The humility of the Prophet [sallallaahu alayhi wasallam] is a model for all leaders. In their positions of power, the efforts of the leaders to guard against lust (for power) and arrogance should be more vigorous and intense. These efforts should exceed the efforts of the followers; therefore the leaders should be more humble. It is for this reason that we invite the leaders on our visit to Madeenah to observe the way of the leader of all leaders. The absence of humility within the ranks of the leaders spells perpetual division, dissension and chaos.
Let us open the windows! Join us now as we look into Madeenah and admire the humility of the Prophet [sallallaahu alayhi wasallam], the true servant of Allaah and lover of humanity.
WE SEE …
Muhammad [sallallaahu alayhi wasallam] this great saviour of humanity and beloved of Allaah sat on the floor enjoying the food of the slaves when they invited him to eat with them. By contrast, we constantly hear the poor complaining of being marginalised by their leaders while the rich receive more attention. The Prophet exemplified the Quranic teaching: ‘Be kind to those who follow you from among the Believers.'” He responded to invitations to eat even if he was offered sheep trotters; he accepted the trotters if they were offered to him as gifts.

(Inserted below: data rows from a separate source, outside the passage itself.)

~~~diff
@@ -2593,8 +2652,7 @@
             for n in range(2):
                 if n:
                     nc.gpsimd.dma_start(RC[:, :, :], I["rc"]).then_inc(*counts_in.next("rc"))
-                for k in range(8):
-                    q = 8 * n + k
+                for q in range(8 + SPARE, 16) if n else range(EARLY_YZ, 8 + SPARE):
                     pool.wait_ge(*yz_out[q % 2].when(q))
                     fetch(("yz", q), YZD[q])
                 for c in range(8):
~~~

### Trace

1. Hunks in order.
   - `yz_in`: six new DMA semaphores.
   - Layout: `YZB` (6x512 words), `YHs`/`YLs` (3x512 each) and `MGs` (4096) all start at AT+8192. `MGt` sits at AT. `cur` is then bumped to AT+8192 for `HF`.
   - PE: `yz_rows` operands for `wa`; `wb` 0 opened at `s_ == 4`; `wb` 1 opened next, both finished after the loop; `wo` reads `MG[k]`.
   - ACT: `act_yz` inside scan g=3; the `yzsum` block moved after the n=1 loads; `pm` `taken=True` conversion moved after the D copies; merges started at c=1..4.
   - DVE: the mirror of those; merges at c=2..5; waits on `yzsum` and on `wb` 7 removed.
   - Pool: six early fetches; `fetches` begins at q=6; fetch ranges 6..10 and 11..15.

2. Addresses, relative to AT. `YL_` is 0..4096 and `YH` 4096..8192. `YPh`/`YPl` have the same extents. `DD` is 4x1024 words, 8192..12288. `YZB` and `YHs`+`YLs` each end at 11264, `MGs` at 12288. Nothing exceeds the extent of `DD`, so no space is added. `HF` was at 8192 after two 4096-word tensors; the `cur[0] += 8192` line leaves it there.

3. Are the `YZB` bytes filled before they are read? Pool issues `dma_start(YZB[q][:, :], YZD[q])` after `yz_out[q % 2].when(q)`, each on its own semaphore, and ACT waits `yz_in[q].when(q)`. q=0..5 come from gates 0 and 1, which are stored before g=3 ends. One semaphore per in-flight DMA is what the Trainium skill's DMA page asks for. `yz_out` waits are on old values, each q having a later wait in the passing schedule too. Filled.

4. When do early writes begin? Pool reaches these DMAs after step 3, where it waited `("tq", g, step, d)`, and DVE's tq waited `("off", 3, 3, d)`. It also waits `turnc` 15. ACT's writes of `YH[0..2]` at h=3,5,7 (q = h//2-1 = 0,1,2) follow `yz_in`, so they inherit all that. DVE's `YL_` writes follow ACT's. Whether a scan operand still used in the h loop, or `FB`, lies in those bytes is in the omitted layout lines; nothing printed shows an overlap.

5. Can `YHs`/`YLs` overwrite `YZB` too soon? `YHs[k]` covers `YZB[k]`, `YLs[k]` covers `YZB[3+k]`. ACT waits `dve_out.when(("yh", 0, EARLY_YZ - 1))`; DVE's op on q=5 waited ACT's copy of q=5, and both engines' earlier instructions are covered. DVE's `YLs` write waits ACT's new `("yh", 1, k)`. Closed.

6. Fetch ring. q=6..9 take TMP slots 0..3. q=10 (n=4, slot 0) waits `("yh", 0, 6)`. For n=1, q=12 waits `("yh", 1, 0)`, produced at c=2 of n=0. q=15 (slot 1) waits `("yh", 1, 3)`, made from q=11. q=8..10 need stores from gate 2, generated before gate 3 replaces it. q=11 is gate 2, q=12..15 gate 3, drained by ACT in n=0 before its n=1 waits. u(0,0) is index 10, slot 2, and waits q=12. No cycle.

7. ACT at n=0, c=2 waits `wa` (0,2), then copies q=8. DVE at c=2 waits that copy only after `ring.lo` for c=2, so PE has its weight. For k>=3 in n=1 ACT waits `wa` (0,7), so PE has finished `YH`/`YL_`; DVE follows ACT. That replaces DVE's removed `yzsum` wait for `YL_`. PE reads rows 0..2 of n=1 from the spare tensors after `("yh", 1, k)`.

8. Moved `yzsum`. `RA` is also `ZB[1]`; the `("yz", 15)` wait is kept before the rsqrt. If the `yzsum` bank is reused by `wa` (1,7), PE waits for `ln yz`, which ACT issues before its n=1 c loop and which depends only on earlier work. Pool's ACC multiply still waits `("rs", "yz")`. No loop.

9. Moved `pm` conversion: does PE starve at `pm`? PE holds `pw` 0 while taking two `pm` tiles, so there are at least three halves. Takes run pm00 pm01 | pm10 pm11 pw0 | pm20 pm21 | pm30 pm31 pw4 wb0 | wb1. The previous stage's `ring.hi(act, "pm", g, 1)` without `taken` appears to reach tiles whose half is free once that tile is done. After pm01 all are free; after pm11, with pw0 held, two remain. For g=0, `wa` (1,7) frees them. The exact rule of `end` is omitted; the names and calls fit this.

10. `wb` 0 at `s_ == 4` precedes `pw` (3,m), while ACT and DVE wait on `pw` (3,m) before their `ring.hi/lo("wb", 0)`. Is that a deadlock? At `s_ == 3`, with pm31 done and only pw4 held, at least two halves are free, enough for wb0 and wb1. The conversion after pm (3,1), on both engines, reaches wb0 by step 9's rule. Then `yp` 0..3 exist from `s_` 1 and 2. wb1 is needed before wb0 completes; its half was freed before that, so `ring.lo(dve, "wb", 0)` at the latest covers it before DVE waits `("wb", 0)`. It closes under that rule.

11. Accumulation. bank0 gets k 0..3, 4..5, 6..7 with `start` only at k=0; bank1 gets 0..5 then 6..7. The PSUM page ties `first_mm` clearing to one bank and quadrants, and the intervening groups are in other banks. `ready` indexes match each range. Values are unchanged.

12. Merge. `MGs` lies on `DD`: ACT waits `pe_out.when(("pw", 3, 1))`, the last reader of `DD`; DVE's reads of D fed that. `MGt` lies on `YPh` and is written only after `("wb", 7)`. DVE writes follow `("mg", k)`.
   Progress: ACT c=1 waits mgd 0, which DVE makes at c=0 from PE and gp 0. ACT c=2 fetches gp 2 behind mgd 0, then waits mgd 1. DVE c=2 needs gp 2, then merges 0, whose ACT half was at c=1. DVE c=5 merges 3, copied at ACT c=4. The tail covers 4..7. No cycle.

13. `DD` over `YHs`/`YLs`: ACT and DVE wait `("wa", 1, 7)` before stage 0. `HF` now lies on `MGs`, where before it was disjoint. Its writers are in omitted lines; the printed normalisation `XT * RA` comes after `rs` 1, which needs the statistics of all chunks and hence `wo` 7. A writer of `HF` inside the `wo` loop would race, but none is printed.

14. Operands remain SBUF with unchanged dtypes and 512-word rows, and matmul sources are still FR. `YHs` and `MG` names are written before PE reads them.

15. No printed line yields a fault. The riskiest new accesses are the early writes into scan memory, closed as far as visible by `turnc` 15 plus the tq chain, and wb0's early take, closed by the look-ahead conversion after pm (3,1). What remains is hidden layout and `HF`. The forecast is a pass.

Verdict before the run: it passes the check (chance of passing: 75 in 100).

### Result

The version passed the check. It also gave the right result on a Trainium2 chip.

He walked to the edges of Madeenah to visit the sick, the old and the needy. An old lady grabbed him by the hand. ‘I have a need that I want to address to you,’ she said. Smiling, he replied, ‘Please take me to any corner or street of Madeenah. I will walk with you and listen to your need until you are relieved.’
The women of Madeenah were happy in his presence. He helped them to knead the flour and milk their sheep. He carried the parcels from the bazaars and refused any help from others. He helped with all chores in the house. He swept and washed the utensils, stitched his own clothes, and served himself and the family; but when he heard the call for prayers (adhaan), he stopped immediately, left his house and went to pray in the Mosque.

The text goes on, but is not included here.